Over a full market cycle, the difference in drawdown compounds significantly. Recovering from a 20% drawdown requires a 25% gain just to break even. Avoiding the drawdown in the first place compounds faster. That is the mechanism behind the Sharpe ratios quoted above.
Year to Date
The Scoreboard
A single volatile week does not make a case on its own. The case is built over the full year, through multiple different market conditions. Here is where things stand.
| Analysis / Benchmark | YTD Return | Sharpe Ratio | Win Rate |
|---|---|---|---|
| Titan Ethical 500 | +36.6% | 2.50 | 57-59% |
| S&P 500 | +17.8% | 1.51 | 44-46% |
| Titan Ethical Tech 100 | +62.1% | 2.95 | 57-59% |
| NASDAQ | +26.0% | Lower | 44-46% |
The outperformance numbers are significant. +18.8 percentage points ahead of the S&P 500. +36.1 percentage points ahead of the NASDAQ for the Tech analysis. Both with lower volatility, as evidenced by the higher Sharpe ratios. And win rates 11 to 15 percentage points higher than the benchmarks.

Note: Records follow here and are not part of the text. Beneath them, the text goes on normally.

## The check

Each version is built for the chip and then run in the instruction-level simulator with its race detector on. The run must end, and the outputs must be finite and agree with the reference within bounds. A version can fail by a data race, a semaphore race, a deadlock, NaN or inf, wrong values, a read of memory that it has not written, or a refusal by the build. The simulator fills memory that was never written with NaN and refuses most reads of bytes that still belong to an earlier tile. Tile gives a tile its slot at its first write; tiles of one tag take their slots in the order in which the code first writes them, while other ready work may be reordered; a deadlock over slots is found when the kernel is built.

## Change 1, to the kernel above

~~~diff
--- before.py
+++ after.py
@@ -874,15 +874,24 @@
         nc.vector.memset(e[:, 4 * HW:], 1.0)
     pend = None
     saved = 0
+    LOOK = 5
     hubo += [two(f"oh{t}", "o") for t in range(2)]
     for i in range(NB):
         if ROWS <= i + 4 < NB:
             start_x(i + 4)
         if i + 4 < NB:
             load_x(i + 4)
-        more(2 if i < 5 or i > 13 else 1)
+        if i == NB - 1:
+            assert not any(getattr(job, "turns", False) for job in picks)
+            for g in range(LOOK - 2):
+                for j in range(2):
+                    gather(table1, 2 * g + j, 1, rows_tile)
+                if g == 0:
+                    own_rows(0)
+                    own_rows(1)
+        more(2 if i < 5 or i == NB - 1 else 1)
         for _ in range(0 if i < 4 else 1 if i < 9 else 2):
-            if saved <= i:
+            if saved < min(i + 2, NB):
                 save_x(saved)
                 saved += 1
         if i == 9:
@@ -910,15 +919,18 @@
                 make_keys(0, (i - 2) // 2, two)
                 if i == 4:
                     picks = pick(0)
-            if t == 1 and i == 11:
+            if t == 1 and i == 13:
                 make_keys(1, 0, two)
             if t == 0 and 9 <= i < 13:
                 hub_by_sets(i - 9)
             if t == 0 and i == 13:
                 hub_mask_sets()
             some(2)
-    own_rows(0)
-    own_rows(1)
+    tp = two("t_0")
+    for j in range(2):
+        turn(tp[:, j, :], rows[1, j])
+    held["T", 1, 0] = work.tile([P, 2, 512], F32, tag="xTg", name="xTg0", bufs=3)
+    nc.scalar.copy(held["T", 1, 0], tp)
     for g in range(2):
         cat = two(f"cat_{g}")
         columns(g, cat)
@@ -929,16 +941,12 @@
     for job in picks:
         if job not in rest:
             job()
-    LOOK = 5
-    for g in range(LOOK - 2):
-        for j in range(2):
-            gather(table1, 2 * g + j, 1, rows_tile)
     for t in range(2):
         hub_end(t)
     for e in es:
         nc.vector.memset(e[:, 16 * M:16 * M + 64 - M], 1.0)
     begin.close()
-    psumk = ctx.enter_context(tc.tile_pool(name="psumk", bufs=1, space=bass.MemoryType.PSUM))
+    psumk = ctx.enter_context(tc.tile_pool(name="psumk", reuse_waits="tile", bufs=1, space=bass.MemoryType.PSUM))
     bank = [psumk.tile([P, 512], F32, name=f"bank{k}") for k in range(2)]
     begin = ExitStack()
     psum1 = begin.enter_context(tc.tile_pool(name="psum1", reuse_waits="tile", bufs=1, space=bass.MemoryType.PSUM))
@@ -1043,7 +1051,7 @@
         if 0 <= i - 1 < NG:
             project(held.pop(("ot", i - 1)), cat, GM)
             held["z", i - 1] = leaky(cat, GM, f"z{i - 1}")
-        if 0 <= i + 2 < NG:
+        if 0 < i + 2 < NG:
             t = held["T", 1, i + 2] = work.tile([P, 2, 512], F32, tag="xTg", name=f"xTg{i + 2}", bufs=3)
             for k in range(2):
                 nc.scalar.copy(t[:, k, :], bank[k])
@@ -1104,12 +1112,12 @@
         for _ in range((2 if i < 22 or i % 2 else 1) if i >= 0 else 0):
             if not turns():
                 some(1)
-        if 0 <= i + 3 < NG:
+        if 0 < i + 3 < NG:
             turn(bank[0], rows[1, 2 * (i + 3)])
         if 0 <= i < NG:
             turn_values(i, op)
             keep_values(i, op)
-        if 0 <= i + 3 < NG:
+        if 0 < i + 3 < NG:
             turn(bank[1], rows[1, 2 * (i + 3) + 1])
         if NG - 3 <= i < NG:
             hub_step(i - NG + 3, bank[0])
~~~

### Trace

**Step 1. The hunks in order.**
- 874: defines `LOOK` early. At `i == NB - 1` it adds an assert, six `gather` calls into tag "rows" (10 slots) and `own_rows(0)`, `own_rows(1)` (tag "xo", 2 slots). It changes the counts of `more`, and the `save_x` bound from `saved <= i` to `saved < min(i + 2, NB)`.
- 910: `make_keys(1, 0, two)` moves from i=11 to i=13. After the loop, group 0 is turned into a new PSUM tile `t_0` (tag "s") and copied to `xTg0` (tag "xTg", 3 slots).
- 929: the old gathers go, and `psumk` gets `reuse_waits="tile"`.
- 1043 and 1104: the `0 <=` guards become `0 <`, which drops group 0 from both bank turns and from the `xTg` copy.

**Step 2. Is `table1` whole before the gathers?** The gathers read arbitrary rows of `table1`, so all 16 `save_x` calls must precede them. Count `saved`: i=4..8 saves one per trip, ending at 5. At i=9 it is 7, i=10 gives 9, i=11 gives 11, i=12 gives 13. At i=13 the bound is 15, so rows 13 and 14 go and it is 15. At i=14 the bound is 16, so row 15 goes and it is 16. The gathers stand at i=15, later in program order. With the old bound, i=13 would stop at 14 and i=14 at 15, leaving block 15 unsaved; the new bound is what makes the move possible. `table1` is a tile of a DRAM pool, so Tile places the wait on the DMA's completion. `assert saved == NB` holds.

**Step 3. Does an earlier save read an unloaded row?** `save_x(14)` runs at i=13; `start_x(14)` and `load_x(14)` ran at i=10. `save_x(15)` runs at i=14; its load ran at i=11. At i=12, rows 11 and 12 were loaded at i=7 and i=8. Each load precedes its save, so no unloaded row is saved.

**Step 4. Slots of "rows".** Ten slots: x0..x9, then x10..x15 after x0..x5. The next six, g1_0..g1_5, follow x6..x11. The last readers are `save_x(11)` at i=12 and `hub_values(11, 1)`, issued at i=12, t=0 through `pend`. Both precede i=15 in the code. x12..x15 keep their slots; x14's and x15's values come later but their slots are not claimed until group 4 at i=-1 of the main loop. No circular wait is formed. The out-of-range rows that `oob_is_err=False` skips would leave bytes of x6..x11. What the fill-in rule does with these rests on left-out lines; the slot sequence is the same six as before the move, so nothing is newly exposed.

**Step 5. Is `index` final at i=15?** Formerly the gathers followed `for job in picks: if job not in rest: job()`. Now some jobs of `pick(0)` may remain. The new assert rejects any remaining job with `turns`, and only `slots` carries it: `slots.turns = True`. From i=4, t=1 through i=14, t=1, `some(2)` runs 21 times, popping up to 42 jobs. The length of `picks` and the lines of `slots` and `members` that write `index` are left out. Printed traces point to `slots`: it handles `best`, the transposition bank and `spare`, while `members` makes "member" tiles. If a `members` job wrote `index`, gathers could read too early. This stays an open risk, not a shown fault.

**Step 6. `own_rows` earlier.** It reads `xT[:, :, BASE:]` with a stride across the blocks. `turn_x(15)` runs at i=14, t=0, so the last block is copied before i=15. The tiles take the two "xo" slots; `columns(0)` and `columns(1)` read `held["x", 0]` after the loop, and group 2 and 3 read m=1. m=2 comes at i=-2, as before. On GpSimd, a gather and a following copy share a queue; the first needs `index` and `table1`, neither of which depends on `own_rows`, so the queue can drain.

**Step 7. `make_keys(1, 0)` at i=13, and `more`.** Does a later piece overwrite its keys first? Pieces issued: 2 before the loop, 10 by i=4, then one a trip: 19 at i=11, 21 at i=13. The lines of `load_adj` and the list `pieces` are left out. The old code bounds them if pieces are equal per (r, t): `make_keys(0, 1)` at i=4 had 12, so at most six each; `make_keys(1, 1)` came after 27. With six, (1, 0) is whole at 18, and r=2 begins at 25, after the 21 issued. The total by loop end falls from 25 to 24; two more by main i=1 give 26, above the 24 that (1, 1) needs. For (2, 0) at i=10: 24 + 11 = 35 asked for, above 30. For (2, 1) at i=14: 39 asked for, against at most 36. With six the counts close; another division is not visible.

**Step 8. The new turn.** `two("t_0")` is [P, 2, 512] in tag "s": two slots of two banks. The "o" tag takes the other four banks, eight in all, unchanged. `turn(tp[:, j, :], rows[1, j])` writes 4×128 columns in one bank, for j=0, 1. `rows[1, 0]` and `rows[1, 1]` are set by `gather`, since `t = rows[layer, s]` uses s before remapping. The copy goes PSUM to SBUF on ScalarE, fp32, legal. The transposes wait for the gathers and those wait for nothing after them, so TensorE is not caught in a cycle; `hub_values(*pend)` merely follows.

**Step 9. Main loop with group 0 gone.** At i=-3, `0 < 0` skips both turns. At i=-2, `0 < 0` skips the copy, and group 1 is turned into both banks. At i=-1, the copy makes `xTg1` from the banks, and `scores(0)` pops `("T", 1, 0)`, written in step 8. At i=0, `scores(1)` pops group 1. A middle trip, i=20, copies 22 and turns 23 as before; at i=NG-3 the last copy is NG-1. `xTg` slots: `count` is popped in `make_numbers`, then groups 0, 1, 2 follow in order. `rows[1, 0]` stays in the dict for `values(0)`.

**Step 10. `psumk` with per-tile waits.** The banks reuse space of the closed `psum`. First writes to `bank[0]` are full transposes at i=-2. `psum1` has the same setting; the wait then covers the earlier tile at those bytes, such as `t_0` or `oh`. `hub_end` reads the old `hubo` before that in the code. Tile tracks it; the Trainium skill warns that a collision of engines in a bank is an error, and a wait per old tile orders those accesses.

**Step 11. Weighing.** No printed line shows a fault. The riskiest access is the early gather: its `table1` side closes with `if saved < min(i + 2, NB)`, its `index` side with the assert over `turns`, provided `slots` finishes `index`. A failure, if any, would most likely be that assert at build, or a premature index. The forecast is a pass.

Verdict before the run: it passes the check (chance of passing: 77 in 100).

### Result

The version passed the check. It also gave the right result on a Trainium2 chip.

This is not a function of the composites taking more risk to get higher returns. The Sharpe ratios show the opposite: more return per unit of risk taken. That is what quality screening, consistently applied, produces over time when the market is tested.
Looking Forward
What Hormuz Means for the Composites
Heading into next week with Hormuz re-escalated, the same logic that drove the week’s relative performance applies in a heightened form. If crude spikes materially, the broad market faces pressure. Within that pressure, quality holds better than speculation. Names with durable earnings, clean balance sheets, and demand that is not energy-sensitive will outperform names that are levered to the macro cycle.
The gold exposure in the composites through NEM and IAG is directly relevant to the Hormuz escalation thesis. When geopolitical risk is the dominant variable, gold historically responds. That is not a speculative position; it is a structural allocation that happens to be well-positioned for the environment.
First Solar’s position strengthens further if oil remains elevated. A persistent crude spike is a powerful tailwind for solar adoption policy, and that feeds directly into order books and revenue visibility for the next 12 to 24 months.
The defensive healthcare exposure through JNJ provides the stability layer. Whatever happens in geopolitics, people need healthcare. JNJ’s earnings power does not depend on Hormuz being open or closed.
The Bottom Line
A week that contained Iran euphoria, a 670-point reversal, a hawkish FOMC, a 10% VIX jump, and a Hormuz re-escalation is about as difficult a test as a analysis can face in a single five-day window. The YTD numbers and Sharpe ratios were built through conditions like this, not in spite of them.
The ethical filter removes highly leveraged, speculative names that get crushed in volatility. What remains is quality companies with real earnings that hold up when the market swings. That is not a coincidence. It is the thesis. The data proves it.
This content is produced by the Titan Ethical Research Desk for informational and educational purposes only. It does not constitute financial advice, a solicitation, or a recommendation to buy or sell any security. All analysis performance figures represent analytical outputs. Past performance is not a reliable indicator of future results. All investments carry risk, including the possible loss of principal. Ethical screening criteria are applied as part of the analysis construction methodology. Please consult your own financial adviser before making any investment decisions. All returns cited are YTD as of 19 June 2026 (last trading day before Juneteenth closure).